I jump into the docs and look around only to discover that there's no class for playing with OLED screens. Bummer! A quick look through the issues confirms this, and so I'm thinking I'll have to just write Arduino code and do the sorta clumsy save -> compile -> upload workflow when developing for Arduino projects.
However I've been wanting to contribute to a large project like Johnny-Five for a while now. It's been so cool to use this framework with a number of personal projects (not to mention Las Vegas Nodebots Day each year), and I wanted to see if I could help extend its use.
This is my favourite project I've worked on so far. There were a few reasons for this:
- I learned a lot of things from it
- it was the first library I've ever written
- I had to consider how others would use it, and what features they might want
- it was the largest project to date that I've worked on
- I had no idea what the heck I was doing
- I felt super motivated and engrossed in it the whole time
Here is a photo of using oled-js to display a cat:
You can also:
- draw lines
- draw individual pixels
- draw filled rectangles
- smooth scroll the display
- dim the display
- invert the pixels on the display
- clear the display
- turn the display on and off
Oled-js supports both I2C and SPI protocols. I'd recommend I2C, as oled-js uses the Arduino Firmata library (via Johnny-Five) and there is no current support for fast SPI within Firmata. My library just flips pins over the USB cable connection to get SPI happening, which is a huge bottleneck to getting those pixels updating on the screen as fast as possible. See the oled-js readme for more in context information on how to use each protocol.
If you have a need for it, have a play! If you break it, open an issue for me.
So what did I learn?
Oh man, a lot of things. I've never really taken the opportunity to explore or teach myself some of the basic things that go on closer to the metal of how computers work in general. This project really got me started down the path, which while mysterious at times is completely fascinating. I've never had a reason to stumble into this stuff before (I did not study computer science, where it is often dropped on you). I really had a fabulous time with it.
But it's time I passed on this stuff to YOU! So below, are some of the things I now know after publishing oled-js.
How do the pixels work on an OLED screen?
If you've ever worked with Photoshop or any other form of raster/pixel based image software before, this will be super familar to you. For starters, each screen has a set pixel dimension. For example, one screen I own is 128 x 32 px in size, but you can buy other sizes too.
So let's look at a 48 x 24 px screen. This means that there are 48 pixels stretching across horizontally, and 24 pixels spanning down.
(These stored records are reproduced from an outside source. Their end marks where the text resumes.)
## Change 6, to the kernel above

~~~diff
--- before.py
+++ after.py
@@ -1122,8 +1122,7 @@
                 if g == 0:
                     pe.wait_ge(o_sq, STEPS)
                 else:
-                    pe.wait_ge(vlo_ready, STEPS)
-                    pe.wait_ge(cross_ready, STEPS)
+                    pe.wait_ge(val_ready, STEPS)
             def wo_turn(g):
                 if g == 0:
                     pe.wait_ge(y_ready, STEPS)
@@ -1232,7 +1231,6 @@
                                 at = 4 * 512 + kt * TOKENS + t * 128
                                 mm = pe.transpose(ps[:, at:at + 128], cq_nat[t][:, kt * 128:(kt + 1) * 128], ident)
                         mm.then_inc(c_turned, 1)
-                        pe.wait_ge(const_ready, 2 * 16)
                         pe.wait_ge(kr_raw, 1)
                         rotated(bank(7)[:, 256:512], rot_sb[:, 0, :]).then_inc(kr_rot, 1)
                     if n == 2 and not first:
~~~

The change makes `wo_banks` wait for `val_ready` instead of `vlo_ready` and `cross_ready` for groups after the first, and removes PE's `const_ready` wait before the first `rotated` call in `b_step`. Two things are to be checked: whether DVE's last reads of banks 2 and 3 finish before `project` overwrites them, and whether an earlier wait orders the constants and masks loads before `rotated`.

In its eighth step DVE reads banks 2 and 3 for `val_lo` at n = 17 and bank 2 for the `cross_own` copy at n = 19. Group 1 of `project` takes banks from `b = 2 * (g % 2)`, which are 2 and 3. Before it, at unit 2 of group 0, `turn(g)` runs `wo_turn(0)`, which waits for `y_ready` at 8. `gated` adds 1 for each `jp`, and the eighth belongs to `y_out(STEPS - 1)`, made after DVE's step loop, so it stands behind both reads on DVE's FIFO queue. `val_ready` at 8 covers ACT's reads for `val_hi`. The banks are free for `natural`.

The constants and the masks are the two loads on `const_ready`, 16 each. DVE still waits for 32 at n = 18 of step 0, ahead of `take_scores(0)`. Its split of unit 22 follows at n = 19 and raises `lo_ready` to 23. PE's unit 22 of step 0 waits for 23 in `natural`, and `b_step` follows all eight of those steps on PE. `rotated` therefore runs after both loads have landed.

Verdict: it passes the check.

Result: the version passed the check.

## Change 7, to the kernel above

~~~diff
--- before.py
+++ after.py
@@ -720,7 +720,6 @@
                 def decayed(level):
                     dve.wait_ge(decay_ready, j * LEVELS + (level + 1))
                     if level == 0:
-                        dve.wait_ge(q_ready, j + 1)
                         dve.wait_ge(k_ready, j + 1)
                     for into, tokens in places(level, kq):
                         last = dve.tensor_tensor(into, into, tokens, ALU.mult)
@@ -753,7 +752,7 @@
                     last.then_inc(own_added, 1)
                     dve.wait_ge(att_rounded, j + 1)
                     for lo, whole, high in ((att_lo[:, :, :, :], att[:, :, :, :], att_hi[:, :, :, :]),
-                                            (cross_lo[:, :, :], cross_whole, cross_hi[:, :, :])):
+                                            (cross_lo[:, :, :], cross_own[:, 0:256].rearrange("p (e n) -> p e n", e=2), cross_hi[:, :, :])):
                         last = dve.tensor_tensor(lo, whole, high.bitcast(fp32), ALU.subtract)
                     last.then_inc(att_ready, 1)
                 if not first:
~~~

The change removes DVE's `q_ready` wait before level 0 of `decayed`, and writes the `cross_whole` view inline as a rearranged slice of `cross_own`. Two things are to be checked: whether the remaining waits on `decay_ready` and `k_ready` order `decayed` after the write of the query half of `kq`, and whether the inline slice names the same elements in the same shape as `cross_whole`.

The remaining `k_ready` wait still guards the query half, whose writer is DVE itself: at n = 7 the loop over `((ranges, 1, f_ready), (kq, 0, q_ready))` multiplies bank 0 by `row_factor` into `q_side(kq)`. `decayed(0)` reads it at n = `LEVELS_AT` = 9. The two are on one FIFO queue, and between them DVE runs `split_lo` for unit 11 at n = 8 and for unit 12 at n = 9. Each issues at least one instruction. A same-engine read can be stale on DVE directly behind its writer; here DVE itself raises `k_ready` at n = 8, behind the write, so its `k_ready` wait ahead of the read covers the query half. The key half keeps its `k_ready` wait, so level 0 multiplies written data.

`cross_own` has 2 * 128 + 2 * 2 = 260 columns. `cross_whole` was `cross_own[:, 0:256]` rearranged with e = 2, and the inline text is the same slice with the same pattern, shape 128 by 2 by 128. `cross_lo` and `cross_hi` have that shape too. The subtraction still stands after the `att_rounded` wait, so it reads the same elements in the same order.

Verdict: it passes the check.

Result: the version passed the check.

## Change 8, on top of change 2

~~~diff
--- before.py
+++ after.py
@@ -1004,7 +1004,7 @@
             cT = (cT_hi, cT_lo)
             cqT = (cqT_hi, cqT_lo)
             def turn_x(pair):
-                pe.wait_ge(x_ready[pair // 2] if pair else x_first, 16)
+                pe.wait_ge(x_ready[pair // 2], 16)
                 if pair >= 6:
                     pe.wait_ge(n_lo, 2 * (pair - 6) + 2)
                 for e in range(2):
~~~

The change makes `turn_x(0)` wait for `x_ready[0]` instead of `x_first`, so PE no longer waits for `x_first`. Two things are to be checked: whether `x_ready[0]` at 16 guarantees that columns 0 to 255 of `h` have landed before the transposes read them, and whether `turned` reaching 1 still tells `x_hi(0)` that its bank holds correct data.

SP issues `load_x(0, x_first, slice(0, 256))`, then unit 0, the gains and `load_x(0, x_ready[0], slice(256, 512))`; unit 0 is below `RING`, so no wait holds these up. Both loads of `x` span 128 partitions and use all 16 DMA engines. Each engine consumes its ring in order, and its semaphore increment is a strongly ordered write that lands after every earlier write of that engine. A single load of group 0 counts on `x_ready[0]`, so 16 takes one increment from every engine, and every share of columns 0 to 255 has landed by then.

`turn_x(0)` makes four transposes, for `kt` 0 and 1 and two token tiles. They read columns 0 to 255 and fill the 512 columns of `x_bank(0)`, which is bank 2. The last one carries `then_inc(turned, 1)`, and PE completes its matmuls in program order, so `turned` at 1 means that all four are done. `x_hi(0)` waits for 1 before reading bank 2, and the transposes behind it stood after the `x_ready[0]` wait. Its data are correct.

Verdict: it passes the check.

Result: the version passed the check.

That's 1152 pixels available on the screen total. Each pixel can be referenced by an x and y coordinate, like a 2d vector. See the grid below for our 48 x 24 px screen:
Pretty straightforward. Now, if you place some pixels on the screen, you can reference their locations pretty easily:
The first pixel is located at x0, y0, or 0,0 for short. The second pixel is located at x7, y9, or 7,9 for short. Remember that we start counting across and down from 0, not 1.
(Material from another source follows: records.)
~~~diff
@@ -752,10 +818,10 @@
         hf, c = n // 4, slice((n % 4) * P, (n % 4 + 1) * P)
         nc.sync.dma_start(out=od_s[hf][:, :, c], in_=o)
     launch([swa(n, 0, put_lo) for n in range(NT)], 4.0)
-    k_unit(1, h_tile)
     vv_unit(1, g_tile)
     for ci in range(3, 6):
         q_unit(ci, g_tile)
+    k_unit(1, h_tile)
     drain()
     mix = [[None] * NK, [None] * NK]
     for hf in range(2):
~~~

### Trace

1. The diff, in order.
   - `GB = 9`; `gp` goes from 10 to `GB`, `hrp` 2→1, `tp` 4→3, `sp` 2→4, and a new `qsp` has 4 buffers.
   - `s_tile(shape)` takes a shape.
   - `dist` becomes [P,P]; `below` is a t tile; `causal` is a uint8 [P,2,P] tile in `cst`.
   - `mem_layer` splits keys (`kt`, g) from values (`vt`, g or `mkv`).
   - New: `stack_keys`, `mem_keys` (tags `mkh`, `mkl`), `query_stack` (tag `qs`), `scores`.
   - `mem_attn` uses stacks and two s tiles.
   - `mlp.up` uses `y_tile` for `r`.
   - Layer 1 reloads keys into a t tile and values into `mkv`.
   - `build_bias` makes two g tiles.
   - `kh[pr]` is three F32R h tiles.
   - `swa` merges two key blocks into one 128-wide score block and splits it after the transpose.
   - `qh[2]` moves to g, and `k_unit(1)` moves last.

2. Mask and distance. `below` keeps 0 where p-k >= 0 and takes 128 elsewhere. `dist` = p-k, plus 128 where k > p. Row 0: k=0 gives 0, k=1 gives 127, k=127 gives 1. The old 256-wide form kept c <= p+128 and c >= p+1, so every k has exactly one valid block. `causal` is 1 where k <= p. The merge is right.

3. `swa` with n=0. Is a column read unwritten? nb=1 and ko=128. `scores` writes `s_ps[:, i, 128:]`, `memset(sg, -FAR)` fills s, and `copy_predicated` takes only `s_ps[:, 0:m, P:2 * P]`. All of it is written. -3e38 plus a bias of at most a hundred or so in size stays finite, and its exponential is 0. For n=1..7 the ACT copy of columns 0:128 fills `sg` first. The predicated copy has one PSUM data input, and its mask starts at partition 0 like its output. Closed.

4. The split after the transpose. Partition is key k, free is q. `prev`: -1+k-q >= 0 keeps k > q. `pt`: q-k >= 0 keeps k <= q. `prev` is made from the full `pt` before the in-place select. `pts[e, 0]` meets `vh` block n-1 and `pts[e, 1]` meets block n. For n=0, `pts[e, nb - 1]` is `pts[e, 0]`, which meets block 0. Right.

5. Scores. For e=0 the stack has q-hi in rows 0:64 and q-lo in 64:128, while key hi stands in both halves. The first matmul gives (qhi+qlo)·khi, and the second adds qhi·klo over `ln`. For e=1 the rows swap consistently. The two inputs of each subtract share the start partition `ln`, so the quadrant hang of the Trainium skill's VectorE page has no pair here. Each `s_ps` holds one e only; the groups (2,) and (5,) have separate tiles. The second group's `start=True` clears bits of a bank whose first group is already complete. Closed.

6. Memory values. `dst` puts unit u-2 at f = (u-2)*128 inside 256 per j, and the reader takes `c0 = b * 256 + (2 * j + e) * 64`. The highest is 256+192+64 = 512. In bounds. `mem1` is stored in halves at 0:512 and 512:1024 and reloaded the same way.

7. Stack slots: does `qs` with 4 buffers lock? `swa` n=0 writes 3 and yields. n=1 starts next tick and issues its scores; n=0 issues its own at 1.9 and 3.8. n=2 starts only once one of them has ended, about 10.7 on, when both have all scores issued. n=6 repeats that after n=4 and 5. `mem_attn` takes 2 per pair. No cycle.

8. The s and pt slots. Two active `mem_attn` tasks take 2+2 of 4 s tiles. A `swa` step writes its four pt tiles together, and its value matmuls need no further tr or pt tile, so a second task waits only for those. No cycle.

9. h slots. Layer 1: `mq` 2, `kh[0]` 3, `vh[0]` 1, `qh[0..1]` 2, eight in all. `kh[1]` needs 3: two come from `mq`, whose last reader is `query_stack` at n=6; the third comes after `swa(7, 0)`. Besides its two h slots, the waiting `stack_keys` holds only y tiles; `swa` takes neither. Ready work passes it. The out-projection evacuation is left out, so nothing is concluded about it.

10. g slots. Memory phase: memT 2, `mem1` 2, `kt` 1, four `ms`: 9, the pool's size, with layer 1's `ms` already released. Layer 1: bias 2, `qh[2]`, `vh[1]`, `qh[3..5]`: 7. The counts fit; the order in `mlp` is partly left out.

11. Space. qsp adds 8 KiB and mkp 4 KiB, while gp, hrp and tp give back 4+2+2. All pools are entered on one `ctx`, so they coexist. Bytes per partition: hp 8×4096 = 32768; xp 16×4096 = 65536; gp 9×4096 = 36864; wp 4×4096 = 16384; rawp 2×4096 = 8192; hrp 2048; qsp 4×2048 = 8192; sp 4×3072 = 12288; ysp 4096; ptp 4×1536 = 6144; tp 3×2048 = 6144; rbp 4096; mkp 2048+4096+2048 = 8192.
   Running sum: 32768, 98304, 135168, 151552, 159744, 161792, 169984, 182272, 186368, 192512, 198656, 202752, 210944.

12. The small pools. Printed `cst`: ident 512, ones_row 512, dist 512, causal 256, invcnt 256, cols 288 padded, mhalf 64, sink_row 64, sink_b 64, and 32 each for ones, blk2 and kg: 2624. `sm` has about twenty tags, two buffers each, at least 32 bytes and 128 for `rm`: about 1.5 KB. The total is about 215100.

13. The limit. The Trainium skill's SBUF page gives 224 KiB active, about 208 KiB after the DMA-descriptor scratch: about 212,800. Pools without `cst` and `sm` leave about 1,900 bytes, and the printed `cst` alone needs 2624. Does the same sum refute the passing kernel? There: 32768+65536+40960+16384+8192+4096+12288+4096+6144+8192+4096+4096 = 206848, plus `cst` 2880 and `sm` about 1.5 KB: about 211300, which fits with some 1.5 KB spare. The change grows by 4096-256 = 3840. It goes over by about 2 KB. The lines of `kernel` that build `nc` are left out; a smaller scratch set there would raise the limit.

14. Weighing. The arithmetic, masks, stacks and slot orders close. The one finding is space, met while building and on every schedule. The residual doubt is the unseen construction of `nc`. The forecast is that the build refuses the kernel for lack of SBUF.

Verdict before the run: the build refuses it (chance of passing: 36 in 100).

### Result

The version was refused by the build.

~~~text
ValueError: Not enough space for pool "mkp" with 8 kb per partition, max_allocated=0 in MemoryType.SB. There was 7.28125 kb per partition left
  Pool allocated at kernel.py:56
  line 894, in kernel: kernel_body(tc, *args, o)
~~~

In order to tell the screen what to display, we manipulate an object called a 'framebuffer'. This framebuffer is simply an array containing all of the pixel data. Each pixel is either a 0 or a 1. A 0 dictates that the pixel is 'off', and a 1 indicates that pixel should be 'on'. We send this framebuffer (either all of it at once or only part of it) as data to the OLED screen, which can then interpret it and display our pixels correctly on the screen. We prime the screen for the data with some other commands first, but that's not important to dive into right now.
Considering we already know that a 48 x 24 pixel screen contains 1152 pixels, we can expect that our framebuffer array would also have a length of 1152, right? Wrong! It's actually 144 in length instead. Wait, what? That makes no sense at all! Let me explain.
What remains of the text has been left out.